The contrast with Britain just now could hardly be more stark. Of course, Britain is, as Ruth points out, 200 years on from the assassination of Prime Minister Spencer Perceval in 1812.

But the assassination of a young Labour MP by someone from within the polity itself ought to be a wake-up call that Britain is no longer in Kansas (so to speak). Attempts to brush it off as a result of mental illness are unconvincing.

As they say in Mayo, ‘it’s not just from the wind he took it’. Nick Cohen nails the problem in The Observer today:

Paranoid populism is a general sickness, as common on the left as the right. You hear it when audiences on Question Time scream that all politicians are liars and crooks, then sit back expecting to be applauded as heartily as they applaud themselves.

You see it in the below-the-line comments desperate editors publish.

You find it everywhere on social media, in the authoritarian demands of Scottish nationalists and English leftists that the BBC sack journalists who report uncomfortable facts and in Donald Trump’s smears of all who cross him.
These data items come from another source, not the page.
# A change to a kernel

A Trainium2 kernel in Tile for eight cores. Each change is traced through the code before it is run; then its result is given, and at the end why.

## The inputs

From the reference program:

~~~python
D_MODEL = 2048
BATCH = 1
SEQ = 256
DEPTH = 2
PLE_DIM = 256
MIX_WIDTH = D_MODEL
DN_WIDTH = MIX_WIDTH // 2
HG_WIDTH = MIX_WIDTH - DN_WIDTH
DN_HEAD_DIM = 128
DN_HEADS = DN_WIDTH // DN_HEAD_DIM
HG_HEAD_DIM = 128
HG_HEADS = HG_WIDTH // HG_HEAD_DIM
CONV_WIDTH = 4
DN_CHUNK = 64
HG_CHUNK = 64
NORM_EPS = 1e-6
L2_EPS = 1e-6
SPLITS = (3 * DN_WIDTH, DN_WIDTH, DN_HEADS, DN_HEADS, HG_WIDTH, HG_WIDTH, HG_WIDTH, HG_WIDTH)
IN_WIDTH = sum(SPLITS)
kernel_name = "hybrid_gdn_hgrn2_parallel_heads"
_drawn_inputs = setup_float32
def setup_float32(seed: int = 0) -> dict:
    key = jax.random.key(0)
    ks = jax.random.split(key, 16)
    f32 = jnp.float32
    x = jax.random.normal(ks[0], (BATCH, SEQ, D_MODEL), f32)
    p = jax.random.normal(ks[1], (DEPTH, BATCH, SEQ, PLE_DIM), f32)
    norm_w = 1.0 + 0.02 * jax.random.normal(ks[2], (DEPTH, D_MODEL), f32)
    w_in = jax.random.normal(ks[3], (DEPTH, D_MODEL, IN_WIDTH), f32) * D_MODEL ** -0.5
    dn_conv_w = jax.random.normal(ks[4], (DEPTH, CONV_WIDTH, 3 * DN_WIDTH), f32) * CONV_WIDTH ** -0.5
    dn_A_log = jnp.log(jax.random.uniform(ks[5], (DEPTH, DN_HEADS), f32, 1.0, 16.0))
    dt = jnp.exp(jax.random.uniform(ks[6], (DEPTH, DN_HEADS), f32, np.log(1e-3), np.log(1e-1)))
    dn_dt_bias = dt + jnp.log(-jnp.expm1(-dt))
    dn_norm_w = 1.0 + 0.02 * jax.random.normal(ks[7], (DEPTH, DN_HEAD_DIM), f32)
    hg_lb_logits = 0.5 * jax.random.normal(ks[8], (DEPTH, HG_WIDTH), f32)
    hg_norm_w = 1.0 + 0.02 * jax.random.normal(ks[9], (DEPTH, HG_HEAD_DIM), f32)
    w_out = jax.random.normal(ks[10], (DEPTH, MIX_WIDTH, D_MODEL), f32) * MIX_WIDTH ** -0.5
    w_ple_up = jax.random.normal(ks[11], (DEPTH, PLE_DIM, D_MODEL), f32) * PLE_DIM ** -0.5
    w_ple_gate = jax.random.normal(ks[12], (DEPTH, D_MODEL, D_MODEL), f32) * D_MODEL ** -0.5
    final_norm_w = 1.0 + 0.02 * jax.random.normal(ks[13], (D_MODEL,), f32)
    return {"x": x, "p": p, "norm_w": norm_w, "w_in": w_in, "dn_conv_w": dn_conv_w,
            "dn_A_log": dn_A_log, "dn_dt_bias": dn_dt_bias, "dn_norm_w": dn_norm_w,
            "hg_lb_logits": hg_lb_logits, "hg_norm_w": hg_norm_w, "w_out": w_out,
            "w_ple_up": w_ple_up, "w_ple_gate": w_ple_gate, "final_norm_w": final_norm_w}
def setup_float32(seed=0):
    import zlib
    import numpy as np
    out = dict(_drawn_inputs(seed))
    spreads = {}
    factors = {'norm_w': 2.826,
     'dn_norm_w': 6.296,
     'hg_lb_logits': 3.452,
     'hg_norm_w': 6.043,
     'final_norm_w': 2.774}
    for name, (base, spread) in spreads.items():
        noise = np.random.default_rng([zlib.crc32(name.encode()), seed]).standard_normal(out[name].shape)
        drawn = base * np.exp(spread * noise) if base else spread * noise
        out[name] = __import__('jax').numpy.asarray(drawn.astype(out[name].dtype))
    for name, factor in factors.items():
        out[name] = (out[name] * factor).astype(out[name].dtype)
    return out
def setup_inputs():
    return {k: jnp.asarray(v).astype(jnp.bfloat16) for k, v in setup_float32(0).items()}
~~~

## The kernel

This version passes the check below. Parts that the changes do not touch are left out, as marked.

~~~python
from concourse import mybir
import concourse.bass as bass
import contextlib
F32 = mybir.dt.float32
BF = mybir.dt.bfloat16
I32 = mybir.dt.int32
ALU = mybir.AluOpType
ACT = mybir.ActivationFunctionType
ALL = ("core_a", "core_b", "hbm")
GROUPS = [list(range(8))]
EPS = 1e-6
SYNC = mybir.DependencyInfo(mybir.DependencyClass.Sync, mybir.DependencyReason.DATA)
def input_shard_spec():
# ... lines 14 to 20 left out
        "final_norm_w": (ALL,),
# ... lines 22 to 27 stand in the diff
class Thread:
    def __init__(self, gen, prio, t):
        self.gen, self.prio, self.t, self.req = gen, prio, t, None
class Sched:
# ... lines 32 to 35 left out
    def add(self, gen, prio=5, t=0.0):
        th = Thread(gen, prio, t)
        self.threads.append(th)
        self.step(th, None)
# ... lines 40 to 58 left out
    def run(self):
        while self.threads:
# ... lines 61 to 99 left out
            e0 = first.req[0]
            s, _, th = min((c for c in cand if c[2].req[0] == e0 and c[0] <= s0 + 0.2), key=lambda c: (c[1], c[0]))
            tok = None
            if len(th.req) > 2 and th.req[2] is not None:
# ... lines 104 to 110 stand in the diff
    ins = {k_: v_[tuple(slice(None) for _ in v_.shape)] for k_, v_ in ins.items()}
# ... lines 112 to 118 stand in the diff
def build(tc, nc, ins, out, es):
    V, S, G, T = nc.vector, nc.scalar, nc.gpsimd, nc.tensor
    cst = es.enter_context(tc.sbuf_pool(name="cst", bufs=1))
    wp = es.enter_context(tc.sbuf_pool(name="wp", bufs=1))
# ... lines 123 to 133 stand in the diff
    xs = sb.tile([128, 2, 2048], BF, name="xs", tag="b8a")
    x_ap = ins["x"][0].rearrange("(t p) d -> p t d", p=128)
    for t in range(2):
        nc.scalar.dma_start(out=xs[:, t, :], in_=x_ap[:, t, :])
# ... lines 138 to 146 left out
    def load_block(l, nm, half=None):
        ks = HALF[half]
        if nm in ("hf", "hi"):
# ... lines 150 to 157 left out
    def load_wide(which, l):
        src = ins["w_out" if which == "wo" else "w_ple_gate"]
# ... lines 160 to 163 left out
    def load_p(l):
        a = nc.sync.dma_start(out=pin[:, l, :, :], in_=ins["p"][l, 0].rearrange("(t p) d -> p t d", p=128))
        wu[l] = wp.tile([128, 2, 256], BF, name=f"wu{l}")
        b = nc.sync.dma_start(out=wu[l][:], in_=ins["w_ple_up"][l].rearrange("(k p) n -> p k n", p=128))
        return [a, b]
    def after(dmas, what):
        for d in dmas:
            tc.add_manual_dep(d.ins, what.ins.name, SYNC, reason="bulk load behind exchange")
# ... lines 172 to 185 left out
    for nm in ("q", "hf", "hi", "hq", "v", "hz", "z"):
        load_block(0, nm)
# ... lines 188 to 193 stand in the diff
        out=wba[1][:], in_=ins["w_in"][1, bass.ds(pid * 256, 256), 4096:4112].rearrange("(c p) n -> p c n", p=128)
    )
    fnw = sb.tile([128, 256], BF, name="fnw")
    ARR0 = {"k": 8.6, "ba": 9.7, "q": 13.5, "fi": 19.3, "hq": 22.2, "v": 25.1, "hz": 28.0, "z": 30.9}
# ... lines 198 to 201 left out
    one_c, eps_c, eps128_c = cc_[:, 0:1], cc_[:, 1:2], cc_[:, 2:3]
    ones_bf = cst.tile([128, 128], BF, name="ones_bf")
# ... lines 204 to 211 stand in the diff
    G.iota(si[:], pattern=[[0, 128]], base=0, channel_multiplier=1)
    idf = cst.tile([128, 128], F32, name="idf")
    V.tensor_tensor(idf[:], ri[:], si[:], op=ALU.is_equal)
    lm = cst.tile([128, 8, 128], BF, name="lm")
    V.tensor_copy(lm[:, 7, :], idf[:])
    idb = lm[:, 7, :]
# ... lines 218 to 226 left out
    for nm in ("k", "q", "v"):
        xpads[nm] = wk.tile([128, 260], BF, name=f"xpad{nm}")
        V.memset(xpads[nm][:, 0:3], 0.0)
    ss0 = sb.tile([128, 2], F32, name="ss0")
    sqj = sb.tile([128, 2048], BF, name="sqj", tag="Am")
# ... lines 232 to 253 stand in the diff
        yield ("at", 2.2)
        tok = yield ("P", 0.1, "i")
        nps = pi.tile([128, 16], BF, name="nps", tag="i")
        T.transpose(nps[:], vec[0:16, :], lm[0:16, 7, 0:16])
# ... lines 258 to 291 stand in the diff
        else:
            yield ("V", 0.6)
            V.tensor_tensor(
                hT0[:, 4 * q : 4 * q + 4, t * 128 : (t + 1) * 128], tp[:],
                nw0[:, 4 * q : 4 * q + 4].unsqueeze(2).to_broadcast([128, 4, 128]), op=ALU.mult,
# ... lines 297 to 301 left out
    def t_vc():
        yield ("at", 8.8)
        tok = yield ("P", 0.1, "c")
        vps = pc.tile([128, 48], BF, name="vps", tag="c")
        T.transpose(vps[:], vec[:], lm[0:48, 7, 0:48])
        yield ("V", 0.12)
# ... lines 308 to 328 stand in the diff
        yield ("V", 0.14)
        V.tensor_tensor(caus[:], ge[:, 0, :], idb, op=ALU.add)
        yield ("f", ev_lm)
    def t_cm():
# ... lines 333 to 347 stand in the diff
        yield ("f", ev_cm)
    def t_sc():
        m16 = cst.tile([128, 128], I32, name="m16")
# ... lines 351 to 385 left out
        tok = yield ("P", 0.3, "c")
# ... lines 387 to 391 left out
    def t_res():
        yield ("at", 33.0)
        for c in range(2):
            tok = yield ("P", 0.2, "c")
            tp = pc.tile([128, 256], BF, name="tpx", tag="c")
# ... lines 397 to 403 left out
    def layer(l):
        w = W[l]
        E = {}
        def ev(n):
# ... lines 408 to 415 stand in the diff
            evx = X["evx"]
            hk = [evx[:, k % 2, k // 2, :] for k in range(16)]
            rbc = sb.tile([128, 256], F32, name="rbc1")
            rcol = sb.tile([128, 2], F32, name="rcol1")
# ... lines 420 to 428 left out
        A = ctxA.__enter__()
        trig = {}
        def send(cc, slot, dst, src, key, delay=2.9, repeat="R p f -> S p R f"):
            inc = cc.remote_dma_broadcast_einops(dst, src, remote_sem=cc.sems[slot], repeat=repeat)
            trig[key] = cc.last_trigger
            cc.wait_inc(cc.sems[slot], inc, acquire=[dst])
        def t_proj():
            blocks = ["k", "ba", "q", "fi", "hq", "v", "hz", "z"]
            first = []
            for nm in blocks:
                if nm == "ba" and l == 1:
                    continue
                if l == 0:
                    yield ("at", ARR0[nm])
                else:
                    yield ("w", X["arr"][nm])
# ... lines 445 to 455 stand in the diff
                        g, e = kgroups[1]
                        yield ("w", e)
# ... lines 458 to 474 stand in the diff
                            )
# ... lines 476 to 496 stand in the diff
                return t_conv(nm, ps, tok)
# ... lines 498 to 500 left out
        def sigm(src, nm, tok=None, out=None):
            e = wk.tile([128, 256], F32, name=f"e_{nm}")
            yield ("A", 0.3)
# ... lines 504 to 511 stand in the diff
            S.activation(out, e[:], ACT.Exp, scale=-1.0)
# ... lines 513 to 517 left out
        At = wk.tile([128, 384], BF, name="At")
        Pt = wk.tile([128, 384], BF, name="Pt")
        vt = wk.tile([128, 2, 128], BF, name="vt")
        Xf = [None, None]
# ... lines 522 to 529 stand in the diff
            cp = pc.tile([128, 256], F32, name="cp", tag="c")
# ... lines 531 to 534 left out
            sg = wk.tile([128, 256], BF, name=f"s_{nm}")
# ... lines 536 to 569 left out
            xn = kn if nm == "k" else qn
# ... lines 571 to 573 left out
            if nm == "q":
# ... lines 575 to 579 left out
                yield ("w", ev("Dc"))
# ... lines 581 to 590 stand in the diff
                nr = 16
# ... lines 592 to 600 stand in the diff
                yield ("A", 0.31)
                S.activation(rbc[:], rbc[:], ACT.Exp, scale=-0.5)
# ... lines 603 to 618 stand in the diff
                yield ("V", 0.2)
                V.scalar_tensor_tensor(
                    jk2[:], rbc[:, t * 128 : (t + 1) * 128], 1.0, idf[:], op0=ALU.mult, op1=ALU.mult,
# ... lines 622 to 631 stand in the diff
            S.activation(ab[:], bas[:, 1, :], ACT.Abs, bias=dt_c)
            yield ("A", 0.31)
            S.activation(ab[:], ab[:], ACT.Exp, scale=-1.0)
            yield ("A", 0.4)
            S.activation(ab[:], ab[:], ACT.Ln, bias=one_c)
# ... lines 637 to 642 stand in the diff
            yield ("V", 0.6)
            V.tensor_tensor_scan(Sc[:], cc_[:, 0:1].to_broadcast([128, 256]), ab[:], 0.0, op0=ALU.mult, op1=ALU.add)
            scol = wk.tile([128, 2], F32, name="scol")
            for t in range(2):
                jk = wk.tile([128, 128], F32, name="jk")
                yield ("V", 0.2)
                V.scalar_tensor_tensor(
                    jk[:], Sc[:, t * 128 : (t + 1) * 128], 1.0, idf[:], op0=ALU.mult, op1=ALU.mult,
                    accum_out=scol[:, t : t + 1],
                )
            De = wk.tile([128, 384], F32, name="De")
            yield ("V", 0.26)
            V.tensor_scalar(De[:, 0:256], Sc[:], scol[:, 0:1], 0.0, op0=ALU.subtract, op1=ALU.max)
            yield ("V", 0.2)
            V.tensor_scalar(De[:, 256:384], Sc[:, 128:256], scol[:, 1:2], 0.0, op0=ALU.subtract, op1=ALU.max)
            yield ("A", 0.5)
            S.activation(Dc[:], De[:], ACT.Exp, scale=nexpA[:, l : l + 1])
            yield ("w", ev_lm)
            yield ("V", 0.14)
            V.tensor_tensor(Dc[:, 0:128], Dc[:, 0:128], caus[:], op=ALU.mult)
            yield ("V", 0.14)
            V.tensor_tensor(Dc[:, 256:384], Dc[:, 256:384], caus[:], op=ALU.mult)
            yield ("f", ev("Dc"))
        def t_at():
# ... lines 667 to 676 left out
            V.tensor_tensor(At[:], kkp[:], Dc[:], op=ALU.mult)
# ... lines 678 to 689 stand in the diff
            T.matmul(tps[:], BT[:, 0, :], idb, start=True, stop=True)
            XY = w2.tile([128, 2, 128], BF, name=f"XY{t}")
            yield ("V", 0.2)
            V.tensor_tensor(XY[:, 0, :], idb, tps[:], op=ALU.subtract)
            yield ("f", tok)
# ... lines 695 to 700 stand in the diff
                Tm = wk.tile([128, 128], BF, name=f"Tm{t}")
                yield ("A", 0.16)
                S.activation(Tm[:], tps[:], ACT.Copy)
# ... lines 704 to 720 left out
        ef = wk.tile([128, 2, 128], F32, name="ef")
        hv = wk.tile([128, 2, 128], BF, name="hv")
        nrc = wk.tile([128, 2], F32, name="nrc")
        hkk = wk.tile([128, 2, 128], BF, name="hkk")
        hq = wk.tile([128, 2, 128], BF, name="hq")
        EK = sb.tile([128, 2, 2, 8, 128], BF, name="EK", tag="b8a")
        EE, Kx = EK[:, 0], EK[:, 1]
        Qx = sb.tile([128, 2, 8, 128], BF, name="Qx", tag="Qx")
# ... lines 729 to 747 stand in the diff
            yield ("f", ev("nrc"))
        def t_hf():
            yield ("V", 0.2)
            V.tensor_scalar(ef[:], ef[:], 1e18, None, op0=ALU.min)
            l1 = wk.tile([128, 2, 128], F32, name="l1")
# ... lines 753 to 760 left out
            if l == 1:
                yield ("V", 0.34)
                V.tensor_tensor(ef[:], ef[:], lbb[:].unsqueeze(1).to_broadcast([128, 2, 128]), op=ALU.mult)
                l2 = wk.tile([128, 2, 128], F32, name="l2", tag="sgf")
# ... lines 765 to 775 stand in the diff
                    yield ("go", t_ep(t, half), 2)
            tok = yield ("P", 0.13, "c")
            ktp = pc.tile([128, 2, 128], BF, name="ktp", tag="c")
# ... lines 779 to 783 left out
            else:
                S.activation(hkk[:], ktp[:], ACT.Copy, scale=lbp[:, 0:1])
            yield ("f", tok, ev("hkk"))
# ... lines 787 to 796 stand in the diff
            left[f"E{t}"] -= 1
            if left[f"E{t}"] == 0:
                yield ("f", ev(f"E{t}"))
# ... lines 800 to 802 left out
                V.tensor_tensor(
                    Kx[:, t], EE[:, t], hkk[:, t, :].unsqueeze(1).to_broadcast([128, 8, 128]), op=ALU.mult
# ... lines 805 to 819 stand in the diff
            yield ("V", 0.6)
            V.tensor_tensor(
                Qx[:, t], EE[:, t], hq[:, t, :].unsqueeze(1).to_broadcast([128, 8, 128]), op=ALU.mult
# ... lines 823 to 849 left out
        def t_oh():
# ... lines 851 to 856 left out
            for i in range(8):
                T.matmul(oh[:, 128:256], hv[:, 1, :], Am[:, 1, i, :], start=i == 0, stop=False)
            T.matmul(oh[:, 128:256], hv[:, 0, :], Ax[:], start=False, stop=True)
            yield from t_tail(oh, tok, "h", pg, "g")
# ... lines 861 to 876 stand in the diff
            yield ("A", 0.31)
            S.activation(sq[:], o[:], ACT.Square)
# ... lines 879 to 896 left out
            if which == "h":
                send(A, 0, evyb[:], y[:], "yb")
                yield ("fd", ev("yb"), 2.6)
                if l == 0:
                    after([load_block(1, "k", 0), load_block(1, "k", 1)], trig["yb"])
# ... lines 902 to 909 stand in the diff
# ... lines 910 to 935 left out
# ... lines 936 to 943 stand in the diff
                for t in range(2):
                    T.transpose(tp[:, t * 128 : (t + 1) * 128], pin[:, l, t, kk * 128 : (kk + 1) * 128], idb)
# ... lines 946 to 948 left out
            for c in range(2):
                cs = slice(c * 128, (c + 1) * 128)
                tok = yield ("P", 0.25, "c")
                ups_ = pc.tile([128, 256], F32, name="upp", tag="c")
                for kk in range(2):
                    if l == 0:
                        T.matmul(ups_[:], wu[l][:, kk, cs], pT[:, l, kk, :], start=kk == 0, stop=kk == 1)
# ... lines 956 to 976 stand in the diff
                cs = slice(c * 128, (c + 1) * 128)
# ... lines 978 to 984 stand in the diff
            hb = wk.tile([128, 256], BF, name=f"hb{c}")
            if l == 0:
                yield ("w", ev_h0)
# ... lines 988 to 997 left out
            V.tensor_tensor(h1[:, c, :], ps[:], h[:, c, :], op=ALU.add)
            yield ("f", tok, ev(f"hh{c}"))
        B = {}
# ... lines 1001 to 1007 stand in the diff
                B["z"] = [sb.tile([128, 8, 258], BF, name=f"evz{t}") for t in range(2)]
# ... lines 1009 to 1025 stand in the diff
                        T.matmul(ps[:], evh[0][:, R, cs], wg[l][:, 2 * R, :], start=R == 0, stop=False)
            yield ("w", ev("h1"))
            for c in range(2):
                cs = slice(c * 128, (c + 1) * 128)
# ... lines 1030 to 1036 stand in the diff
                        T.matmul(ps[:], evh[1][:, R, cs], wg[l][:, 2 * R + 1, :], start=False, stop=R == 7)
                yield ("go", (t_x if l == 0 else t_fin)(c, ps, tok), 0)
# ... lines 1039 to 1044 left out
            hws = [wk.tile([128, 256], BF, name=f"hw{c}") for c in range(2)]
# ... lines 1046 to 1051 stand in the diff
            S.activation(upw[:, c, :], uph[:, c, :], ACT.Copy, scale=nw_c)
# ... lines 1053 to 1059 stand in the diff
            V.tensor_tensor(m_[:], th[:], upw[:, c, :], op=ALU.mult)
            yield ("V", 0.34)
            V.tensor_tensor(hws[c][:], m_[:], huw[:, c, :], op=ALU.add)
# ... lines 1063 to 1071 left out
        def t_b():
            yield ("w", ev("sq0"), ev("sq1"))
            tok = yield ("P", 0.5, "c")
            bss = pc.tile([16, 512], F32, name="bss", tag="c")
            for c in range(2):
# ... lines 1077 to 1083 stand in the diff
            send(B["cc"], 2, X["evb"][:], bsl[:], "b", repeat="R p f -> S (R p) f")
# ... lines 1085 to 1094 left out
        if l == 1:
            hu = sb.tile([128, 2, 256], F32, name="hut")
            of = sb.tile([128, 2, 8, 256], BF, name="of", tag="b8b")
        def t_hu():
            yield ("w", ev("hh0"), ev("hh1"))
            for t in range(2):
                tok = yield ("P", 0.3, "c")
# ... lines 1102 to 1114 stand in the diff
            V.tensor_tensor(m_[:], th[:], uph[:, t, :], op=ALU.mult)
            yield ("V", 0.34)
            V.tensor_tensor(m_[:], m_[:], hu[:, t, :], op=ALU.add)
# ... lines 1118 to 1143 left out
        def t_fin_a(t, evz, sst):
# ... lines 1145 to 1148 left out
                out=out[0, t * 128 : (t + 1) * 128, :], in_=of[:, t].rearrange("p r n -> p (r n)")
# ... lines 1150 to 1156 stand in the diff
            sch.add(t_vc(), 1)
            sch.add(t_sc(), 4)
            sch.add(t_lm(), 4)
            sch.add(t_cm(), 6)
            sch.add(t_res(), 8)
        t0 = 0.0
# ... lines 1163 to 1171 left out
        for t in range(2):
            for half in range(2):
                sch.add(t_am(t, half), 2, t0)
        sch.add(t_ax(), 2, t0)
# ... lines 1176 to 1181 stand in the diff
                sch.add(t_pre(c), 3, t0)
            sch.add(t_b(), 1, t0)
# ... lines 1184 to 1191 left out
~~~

Paranoid populism’s defining principle can be summarised in a paragraph. No one contradicts me in good faith. My opponents must be lying. They must be corrupt. They are more than merely mistaken, they are degenerate. [emphasis added]

In Ireland referendums have become fairly commonplace. And yes, they are nearly always (but not quote always) seen as an opportunity to kick the government. But (and this is a key difference with how they’ve been used in the UK), they are part of constitutional limits imposed on parliament.

In the UK, where Parliament is supreme, referendums have no such authority. And, rather than being triggered by the limitations placed on politicians by the Constitution, they are less frequent and generally arise from some class of opportunistic political enterprise.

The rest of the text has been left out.